Notice where the bucket handles attach on the bottom left of page 84. The difference is due to the forms converging to vanishing points. Just like a box's edges, the length of rim closer to the viewer will be larger and the further will be smaller, causing the discrepency.

edit:

As for how to more accurately place the inner circle, you could do a plan projection of both confining squares like the diagrams show here: https://www.joshuanava.biz/technical/i-hli.html That would be the most accurate, but it is a lot of work.

Or decide where one corner of the inner plane is located, then mirror that one corner's location to the 3 otherspots by using the parent plane's diagonals. A square's corners, when centered in another square should always fall on the larger square's diagonals and the corrosponding sides should be parallel. So you can get by with picking a point on a diagonal, drawing the side of you box to the corrospoing side's vp, see where that new side intersects the next diagonal, and repeat. When you get the inner square mapped you can draw in a smaller ellipse the same way you did the larger.

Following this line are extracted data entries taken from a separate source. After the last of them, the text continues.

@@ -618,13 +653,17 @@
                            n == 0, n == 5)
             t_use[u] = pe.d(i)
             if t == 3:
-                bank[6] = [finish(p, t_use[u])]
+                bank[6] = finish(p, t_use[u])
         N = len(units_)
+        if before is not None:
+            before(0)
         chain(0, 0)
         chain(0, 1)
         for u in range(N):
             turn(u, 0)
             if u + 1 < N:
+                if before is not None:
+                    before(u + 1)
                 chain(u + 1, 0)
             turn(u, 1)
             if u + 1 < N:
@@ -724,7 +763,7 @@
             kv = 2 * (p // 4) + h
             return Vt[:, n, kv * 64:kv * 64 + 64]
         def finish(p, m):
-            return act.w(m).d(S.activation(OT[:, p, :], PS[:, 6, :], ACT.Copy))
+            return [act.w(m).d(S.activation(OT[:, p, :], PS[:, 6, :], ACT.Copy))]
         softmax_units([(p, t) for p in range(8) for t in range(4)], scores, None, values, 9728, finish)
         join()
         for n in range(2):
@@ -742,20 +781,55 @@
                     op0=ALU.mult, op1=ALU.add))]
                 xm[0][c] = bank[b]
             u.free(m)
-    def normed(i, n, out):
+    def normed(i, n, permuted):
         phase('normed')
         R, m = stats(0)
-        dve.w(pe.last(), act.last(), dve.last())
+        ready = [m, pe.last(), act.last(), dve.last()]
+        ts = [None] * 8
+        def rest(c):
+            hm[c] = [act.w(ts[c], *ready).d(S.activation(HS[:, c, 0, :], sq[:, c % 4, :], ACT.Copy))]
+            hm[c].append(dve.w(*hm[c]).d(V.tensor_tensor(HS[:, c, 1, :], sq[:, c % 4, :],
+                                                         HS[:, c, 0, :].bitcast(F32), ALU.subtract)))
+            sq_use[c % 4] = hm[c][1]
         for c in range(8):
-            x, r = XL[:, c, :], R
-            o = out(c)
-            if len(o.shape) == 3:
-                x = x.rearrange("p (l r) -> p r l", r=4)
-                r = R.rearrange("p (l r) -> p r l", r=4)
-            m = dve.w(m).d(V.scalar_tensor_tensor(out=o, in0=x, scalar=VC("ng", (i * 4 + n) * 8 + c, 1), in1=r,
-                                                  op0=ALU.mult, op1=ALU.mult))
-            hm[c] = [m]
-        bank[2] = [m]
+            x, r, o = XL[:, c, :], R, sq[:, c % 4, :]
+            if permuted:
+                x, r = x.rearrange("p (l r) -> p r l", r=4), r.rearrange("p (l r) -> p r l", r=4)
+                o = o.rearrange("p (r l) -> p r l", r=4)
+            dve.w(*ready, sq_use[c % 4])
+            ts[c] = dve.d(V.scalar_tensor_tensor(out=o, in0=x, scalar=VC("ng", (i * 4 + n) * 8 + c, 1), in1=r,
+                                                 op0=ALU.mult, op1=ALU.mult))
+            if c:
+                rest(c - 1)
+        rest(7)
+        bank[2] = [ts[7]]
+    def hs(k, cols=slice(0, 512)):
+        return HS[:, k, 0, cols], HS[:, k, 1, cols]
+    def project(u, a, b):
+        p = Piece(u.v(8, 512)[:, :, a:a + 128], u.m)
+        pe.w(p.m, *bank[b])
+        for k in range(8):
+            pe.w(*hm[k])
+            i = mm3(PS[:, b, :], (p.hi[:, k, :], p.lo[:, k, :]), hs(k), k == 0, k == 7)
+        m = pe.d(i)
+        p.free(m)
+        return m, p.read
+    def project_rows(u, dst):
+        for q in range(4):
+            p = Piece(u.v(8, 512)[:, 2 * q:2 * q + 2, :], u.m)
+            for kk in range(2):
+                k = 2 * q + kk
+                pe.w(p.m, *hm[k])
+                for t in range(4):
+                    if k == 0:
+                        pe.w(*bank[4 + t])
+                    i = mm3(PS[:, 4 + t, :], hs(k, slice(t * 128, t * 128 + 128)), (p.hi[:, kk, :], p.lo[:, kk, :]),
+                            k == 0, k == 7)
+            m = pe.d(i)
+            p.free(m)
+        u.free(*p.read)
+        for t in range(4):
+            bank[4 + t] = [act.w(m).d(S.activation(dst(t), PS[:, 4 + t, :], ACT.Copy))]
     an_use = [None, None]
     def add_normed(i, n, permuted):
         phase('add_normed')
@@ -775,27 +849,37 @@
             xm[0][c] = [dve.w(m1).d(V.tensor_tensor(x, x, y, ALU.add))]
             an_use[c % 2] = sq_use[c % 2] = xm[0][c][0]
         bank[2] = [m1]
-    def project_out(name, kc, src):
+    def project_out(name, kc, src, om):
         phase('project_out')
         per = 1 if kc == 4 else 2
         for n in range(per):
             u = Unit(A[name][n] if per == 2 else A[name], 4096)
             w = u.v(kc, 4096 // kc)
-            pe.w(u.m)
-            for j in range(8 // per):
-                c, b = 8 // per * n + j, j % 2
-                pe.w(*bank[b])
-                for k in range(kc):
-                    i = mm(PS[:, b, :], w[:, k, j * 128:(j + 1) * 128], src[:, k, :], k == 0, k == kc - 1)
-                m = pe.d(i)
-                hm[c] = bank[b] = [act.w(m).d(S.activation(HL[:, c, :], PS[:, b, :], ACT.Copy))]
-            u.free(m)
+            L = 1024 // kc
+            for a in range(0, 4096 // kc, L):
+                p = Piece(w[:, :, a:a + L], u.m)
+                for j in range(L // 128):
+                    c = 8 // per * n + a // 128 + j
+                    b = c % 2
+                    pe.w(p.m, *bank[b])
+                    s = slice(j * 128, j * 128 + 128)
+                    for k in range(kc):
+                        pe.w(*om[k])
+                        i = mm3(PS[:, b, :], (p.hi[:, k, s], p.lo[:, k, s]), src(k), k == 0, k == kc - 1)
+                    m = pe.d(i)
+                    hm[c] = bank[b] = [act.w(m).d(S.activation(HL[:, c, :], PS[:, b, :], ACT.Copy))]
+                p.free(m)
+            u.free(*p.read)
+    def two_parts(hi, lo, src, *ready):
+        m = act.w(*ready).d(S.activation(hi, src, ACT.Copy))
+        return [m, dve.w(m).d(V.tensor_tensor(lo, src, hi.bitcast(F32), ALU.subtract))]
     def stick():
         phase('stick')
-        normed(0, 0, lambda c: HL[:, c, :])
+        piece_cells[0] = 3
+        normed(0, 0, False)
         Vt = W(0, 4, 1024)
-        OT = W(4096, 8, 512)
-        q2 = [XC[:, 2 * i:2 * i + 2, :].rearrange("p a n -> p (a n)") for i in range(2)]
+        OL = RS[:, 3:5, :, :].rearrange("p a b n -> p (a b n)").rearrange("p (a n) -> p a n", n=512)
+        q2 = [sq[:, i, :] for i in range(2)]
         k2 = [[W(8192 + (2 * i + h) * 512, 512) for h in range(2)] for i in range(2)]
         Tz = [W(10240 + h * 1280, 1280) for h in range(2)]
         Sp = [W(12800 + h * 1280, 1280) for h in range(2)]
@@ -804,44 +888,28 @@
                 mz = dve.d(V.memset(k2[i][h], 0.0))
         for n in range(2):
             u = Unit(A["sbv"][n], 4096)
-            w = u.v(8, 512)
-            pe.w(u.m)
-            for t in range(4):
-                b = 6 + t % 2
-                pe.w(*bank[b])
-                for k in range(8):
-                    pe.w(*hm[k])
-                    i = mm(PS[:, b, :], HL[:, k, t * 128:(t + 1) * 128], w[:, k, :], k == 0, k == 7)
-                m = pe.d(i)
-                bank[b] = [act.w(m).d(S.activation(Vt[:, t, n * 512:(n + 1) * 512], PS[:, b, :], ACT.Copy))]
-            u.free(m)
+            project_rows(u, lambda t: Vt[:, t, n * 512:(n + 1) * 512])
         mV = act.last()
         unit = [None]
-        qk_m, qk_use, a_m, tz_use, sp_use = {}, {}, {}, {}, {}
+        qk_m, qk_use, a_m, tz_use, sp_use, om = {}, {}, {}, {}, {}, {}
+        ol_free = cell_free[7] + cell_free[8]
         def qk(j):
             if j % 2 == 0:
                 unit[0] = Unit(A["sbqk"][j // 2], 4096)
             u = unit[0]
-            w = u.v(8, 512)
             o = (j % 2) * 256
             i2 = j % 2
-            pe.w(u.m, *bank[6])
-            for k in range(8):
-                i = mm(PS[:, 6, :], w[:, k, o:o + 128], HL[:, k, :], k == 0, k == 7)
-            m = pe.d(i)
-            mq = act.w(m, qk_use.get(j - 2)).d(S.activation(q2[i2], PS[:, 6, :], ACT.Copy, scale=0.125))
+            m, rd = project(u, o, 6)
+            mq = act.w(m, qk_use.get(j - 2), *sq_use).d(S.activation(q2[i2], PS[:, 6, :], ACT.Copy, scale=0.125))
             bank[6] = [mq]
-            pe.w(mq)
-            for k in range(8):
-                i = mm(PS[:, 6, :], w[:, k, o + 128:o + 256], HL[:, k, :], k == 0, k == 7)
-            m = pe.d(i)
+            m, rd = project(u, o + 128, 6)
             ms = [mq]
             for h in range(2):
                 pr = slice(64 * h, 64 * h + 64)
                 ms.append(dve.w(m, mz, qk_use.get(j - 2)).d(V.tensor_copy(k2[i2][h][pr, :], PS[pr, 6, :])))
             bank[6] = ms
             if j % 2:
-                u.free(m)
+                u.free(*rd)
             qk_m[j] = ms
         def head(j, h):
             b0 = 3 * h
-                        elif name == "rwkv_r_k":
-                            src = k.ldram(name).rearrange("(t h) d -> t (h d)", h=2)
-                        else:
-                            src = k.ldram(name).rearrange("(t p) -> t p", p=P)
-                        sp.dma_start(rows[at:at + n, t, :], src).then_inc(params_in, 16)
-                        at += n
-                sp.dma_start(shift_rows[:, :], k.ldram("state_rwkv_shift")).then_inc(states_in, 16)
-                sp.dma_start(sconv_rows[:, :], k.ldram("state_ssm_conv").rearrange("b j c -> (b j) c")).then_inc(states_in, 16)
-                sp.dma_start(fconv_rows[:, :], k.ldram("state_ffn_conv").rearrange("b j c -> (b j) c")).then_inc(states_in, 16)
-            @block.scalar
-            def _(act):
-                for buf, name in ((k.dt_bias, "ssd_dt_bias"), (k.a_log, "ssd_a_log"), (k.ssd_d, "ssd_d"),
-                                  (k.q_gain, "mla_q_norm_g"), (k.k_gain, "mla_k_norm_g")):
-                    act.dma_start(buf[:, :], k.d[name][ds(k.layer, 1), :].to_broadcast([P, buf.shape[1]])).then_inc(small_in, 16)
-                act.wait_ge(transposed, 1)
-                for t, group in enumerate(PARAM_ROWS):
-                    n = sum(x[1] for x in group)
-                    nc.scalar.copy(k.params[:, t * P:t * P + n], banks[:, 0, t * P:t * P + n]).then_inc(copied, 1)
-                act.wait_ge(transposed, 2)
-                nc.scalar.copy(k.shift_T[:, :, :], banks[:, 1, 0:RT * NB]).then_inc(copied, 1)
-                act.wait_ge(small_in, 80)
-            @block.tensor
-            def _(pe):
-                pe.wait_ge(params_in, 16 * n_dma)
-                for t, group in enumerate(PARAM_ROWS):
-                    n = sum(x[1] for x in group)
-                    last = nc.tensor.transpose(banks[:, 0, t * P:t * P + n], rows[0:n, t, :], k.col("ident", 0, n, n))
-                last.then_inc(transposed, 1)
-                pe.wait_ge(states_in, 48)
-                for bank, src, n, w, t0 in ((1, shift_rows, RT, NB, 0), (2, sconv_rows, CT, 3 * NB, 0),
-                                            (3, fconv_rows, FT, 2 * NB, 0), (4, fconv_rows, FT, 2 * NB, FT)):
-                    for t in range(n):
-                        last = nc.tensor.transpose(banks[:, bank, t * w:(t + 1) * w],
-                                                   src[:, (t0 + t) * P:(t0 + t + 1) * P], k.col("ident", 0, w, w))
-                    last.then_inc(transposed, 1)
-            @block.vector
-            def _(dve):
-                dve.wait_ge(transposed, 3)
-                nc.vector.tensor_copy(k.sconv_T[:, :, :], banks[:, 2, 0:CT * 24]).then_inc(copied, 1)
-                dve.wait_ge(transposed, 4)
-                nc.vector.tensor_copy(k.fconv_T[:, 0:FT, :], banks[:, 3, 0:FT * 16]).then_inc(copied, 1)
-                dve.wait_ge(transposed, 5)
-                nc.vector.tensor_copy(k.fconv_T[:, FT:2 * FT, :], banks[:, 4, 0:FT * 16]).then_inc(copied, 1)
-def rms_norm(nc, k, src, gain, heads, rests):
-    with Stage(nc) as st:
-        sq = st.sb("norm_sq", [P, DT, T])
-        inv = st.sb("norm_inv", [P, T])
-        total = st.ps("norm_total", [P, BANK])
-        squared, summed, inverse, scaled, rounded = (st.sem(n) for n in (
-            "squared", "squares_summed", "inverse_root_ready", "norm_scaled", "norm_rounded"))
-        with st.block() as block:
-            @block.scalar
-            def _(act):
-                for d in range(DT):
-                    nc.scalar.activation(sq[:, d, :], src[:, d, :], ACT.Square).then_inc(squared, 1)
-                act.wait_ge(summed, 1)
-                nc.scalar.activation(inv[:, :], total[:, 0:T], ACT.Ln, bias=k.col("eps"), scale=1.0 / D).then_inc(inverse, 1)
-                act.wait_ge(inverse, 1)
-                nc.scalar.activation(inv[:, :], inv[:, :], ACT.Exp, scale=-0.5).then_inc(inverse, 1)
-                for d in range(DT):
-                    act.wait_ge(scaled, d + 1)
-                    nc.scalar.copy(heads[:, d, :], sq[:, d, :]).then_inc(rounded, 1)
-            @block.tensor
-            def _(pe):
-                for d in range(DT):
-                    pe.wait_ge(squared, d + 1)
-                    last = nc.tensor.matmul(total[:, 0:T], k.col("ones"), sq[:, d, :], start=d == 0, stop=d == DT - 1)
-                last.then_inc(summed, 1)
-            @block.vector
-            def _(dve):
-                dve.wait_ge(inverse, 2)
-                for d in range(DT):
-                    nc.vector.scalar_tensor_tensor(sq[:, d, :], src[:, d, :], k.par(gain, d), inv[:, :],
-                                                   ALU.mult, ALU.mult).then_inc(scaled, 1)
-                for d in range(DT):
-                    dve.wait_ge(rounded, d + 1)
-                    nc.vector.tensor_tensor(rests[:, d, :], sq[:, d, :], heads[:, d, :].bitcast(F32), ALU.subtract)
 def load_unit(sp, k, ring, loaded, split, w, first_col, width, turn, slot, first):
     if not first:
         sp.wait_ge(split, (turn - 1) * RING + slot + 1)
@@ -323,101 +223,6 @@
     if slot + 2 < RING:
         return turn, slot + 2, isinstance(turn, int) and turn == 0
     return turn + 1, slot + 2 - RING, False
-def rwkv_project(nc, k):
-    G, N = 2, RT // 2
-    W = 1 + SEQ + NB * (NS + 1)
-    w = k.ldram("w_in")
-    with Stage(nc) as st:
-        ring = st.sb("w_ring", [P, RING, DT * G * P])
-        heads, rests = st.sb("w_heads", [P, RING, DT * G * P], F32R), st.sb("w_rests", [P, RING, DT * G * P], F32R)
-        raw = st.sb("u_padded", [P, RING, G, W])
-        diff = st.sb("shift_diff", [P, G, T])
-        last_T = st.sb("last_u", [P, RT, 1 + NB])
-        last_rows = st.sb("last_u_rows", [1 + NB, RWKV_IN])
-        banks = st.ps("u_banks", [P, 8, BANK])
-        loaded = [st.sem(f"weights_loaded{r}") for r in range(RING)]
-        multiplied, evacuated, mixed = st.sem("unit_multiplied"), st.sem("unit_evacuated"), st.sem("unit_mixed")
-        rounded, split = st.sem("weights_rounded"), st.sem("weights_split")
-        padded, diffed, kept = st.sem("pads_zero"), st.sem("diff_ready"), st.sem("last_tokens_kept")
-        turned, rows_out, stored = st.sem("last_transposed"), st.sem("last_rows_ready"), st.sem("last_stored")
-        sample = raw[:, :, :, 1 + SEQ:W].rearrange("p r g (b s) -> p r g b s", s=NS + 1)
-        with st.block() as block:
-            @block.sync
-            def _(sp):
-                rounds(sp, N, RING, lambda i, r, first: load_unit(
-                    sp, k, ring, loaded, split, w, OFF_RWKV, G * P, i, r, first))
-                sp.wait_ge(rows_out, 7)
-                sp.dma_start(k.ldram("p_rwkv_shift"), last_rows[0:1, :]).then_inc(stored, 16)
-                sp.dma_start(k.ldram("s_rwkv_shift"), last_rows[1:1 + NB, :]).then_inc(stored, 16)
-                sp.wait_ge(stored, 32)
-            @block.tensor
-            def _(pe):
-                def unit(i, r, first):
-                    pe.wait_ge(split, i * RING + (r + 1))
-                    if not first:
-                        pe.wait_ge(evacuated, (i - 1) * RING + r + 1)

Your assessment there is more or less correct - the ellipse inside would need to be shifted back slightly, and in order to maintain the minor axis' alignment to the vanishing point, its orientation would have to shift a little as well. The degree does remain the same, however. I've done a little analysis of your image here. The X's mark the center of each ellipse, and the points along the outside represent the minor and major axes. The fainter red ellipse is drawn around the blue ellipse's center (no offsetting), and the green one is offset correctly.

While it is true that Drawabox focuses on 'close enough', this was technically an unnecessary mistake on my part, so I'll keep it in mind when I get around to rerecording the wheel challenge demo.